Unfortunately, he had no choice.


He sat in the King living room, intimidated, troubled, and he asked his questions while Meyer Meyer looked through the window facing the River Harb, his back to the room.


“Let me get this straight, Mr. King,” he said. “The boy who was kidnapped is not your son, is that right?”


“That’s right.”


“But the ransom demand was made to you, is that also right?”


“Yes.”


“Then, when the demand was made, the kidnaper thought he was in possession of your son.”


“It would seem so, yes.”


“Were there any further calls?”


“No.”


“Then he may still believe he has your son?”


“I don’t know what he believes,” King said angrily. “Is there really any necessity for all these questions? I am not the boy’s father, and I—”


“No, but you’re the one who spoke to the kidnaper.”


“That’s true.”


“And he asked for five hundred thousand dollars, is that right, Mr. King?”


“Yes, yes, yes, Mr. Caretta, that’s right.”


“Carella.”


“I’m sorry. Carella.”


“This was a man? The person who called.”


“It was a man.”


“When he spoke to you, did he say ‘I have your son’ or ‘We have your son’? Would you remember?”


“I don’t remember. And I don’t see why it’s important. Somebody has Reynolds’ boy, and all this damn semantic—”


“That’s exactly it, Mr. King,” Carella said. “Somebody has the boy, and we’d like to find out who that somebody is. You see, we have to find out if we’re to get the boy back safely. Now that’s pretty important to us. Getting the boy back safely, I mean. I’m sure it’s just as important to you.”


“Of course it is,” King snapped. “Why don’t you call in the F.B.I., for God’s sake? You people aren’t equipped to deal with something like this! A boy is kidnaped and…”


“Seven days have to elapse before the F.B.I, can enter the case,” Carella said. “We’ll notify them at once, of course, but they can’t step in before then. In the meantime, we’ll do our best to—”


“Why can’t they come in sooner? I thought kidnaping was a Federal offense. Instead of a bunch of local Keystone cops, we could—”


“It’s a Federal offense because after seven days have elapsed they can automatically assume a state line has been crossed. Up until that time, it remains in the jurisdiction of the state in which the crime was committed. And in this state, in this city, the local precinct handles the crime. That goes for kidnaping, assault, murder, or what have you.”


“Am I to understand then,” King said, that we’re going to treat a kidnaping, where a boy’s life is in danger, the same way we’d treat a… a… a fifty-cent item stolen from Woolworth’s?”


“Not exactly, Mr. King. We’ve already phoned back to the squad. Lieutenant Byrnes himself is on the way over.
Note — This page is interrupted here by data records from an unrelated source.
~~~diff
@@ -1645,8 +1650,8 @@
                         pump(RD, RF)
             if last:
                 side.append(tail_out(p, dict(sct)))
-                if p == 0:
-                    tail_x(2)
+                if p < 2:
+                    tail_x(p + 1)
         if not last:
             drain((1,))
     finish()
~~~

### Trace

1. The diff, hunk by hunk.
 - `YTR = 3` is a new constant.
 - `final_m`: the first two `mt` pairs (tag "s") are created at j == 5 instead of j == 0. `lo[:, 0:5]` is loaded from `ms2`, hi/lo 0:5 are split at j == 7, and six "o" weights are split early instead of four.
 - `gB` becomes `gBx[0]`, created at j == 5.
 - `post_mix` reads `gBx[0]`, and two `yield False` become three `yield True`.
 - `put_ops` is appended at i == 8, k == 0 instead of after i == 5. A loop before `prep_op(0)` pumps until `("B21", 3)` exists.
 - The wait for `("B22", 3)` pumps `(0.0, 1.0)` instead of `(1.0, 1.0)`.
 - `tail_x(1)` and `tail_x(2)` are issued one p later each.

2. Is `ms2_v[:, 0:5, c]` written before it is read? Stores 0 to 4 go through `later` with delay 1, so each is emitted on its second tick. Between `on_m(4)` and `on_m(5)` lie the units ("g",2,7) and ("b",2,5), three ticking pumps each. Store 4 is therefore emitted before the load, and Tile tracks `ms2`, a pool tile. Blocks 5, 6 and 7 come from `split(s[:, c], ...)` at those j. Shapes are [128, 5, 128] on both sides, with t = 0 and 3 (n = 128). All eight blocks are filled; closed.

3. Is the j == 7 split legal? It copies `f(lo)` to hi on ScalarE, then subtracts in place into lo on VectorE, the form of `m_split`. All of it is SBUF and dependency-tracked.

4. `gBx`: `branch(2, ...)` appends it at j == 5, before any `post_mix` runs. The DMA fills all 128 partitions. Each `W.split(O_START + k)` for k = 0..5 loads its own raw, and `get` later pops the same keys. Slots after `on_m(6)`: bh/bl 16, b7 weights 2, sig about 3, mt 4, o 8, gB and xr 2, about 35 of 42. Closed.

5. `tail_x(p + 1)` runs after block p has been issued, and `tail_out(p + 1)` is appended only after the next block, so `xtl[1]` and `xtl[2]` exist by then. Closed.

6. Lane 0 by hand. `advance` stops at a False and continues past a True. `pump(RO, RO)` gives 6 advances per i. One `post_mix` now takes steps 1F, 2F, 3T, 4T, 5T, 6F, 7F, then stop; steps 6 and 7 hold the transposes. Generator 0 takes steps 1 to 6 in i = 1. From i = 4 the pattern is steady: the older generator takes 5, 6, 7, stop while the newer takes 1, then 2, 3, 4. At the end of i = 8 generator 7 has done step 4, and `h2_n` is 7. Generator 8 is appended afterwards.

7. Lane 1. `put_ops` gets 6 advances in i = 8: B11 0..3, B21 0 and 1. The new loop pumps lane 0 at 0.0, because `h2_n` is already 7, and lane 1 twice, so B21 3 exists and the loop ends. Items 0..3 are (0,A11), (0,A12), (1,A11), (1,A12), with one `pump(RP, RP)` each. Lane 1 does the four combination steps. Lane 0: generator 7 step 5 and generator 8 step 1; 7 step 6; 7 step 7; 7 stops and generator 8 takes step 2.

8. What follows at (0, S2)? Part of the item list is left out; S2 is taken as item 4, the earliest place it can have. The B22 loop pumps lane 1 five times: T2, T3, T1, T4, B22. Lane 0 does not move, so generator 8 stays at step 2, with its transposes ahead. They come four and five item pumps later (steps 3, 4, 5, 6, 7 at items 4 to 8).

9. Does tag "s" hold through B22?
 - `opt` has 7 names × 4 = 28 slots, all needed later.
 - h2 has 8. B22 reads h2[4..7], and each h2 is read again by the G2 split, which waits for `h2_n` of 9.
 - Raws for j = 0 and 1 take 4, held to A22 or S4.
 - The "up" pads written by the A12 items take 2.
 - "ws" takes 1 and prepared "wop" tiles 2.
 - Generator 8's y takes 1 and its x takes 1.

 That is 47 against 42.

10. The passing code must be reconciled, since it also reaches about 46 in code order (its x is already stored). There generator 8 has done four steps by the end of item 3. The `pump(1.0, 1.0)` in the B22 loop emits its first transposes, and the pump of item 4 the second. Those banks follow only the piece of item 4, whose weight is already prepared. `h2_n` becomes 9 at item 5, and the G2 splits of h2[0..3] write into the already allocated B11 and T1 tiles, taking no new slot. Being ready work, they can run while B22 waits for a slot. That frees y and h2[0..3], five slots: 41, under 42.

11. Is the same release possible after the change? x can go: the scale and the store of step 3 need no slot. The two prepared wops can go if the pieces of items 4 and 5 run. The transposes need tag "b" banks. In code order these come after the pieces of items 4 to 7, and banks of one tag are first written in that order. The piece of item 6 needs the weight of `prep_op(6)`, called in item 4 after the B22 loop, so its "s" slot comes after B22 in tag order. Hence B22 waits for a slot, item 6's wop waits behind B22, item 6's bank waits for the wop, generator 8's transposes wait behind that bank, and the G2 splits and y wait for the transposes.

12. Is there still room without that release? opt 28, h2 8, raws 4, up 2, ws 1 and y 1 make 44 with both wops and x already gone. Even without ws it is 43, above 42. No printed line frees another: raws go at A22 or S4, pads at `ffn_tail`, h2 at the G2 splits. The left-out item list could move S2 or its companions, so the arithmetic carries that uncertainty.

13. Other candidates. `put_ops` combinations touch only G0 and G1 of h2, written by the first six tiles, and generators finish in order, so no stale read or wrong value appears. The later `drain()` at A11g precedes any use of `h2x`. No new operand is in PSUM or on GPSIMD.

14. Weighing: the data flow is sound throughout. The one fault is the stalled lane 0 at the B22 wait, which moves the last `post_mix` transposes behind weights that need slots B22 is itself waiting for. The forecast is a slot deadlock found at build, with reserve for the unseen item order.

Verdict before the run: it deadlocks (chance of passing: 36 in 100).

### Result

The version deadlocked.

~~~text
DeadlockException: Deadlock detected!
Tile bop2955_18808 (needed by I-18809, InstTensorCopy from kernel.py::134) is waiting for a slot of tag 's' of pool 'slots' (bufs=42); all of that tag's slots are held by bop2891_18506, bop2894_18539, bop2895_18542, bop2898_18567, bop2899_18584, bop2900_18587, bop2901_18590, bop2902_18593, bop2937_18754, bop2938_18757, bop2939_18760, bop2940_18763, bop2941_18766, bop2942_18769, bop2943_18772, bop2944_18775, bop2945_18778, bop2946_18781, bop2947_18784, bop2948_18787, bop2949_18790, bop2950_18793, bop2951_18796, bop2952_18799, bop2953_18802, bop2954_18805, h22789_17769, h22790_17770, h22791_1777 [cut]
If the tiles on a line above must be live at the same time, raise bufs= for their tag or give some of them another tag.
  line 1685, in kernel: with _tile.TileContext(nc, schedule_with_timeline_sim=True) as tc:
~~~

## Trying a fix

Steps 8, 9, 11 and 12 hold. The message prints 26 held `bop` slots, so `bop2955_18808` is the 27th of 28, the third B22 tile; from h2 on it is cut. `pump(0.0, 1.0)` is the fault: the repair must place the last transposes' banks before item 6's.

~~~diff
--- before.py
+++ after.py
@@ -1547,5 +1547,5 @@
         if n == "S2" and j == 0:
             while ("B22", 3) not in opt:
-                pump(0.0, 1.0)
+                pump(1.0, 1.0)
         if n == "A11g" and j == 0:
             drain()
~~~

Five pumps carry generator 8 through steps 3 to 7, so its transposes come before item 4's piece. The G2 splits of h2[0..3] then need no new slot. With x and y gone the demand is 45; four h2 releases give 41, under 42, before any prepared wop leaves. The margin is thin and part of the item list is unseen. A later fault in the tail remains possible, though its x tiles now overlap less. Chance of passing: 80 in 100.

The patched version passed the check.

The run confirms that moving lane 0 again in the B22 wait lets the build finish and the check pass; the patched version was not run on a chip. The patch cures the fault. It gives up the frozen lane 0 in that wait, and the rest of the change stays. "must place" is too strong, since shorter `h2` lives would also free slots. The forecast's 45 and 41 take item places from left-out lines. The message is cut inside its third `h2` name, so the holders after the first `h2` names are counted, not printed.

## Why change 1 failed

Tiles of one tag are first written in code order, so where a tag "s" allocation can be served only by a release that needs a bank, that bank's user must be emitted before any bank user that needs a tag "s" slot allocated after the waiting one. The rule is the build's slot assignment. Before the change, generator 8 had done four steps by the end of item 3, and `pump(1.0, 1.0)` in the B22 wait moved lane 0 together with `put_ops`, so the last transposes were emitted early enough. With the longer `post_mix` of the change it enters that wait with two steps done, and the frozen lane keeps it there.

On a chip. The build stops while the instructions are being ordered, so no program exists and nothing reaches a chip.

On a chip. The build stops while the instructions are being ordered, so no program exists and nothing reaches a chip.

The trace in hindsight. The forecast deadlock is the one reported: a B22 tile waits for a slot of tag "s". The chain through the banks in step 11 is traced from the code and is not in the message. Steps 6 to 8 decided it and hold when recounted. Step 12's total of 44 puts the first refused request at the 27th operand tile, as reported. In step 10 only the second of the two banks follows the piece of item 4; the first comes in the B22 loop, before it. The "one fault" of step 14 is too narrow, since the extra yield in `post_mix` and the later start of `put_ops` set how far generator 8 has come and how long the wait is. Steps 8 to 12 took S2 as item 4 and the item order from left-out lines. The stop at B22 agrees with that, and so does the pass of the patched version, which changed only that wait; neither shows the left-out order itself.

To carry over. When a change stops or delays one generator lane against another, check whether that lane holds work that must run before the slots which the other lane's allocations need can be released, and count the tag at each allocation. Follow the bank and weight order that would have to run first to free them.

As soon as we know a little bit more about—”


“Excuse me, Steve,” Meyer said. “If we’re gonna get a teletype out, I’d better get a description from the boy’s father.”


“Yeah,” Carella said. “Where is Mr. Reynolds, Mr. King?”
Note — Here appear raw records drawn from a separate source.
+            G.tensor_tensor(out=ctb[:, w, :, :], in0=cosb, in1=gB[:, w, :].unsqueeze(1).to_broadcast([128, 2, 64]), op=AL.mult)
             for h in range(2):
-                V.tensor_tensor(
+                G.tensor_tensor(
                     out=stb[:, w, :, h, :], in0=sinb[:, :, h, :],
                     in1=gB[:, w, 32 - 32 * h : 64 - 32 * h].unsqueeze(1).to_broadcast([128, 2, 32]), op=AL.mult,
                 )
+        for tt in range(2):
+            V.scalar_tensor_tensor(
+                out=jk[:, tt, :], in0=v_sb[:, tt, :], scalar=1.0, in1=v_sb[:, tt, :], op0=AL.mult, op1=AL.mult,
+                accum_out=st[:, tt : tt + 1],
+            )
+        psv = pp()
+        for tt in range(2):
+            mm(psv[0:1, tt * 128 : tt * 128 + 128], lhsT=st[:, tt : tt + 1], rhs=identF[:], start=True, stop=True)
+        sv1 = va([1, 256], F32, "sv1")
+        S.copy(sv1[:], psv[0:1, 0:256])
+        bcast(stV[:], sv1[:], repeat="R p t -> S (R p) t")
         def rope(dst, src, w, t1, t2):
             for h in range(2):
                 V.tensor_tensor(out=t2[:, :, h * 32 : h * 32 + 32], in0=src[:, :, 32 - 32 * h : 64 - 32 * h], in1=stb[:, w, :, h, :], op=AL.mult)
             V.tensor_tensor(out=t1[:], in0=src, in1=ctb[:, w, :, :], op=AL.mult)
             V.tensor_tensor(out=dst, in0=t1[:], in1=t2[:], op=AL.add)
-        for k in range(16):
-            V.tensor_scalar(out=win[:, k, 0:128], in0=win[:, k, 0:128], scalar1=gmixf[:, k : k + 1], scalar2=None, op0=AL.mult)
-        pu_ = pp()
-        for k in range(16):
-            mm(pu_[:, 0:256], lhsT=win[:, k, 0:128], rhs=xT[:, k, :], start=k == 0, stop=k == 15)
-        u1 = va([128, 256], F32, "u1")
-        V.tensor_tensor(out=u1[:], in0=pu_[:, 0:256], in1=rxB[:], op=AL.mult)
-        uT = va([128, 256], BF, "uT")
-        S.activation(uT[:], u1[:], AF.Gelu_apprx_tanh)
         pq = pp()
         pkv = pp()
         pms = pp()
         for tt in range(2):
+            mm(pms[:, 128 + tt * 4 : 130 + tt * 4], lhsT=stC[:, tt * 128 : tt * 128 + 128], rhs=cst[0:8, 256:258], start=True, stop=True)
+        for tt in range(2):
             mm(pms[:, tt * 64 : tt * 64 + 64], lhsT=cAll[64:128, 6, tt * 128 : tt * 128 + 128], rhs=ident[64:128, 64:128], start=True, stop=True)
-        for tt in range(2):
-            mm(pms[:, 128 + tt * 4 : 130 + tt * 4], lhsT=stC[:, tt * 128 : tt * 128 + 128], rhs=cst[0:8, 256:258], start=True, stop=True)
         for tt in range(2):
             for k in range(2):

“In his apartment. Over the garage. He’s taking this pretty badly.”


“Want me to handle it, Meyer?”


“No, no, that’s all right.” Meyer glanced significantly at King. “You seem to have your hands full right here. Where’s the garage, Mr. King?”
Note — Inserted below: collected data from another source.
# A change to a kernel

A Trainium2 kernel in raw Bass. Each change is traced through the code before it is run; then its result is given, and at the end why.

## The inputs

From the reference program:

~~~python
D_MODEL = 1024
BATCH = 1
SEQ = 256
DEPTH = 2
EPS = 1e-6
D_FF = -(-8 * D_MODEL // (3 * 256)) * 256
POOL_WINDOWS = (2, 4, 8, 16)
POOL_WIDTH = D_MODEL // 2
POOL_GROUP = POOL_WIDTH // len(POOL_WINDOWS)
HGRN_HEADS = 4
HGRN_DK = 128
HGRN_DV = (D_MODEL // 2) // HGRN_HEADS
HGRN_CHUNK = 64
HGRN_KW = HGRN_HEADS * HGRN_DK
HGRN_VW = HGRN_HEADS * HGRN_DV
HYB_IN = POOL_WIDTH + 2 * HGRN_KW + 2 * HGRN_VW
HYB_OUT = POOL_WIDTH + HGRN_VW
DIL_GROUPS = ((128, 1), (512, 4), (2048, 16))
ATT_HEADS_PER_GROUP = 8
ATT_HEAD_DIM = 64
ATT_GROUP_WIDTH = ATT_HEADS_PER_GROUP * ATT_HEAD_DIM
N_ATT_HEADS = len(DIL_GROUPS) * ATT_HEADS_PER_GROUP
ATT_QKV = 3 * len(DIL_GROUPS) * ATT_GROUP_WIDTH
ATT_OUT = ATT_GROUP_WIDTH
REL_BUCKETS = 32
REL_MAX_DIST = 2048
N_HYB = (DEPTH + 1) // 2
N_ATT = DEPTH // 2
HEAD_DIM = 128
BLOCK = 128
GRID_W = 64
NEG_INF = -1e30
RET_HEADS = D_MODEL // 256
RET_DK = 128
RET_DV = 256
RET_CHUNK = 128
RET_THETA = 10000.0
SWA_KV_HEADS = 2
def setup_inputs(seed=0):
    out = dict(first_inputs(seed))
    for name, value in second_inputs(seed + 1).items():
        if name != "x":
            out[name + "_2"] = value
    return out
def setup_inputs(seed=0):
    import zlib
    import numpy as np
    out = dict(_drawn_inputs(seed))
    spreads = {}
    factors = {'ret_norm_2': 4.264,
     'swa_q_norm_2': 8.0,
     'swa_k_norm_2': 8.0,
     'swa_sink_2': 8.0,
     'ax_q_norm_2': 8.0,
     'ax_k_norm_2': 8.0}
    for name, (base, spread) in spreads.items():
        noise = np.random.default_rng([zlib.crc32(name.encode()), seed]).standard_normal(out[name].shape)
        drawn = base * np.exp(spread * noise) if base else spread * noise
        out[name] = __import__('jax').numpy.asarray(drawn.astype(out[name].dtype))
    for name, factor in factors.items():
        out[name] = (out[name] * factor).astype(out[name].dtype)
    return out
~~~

“On the side of the house. You can’t miss it.”


“I’ll be there if you need me, Steve.”


“Okay,” Carella answered. He turned his attention back to King as Meyer went out of the house. “Did you notice anything peculiar about this man’s voice, Mr. King? A lisp, a noticeable accent, a dialect, or…”


“I’m sorry, Mr. Caretta,” King said, “but I refuse to play this little game any longer. I honestly don’t see what—”


“It’s Carella, and what little game were you referring to, Mr. King?”


“This cops-and-robbers nonsense. Now what the hell difference could it possibly make whether or not the man lisped or spoke in beautifully cultured English or babbled like a moron? How is that going to get Jeff Reynolds back to his father?”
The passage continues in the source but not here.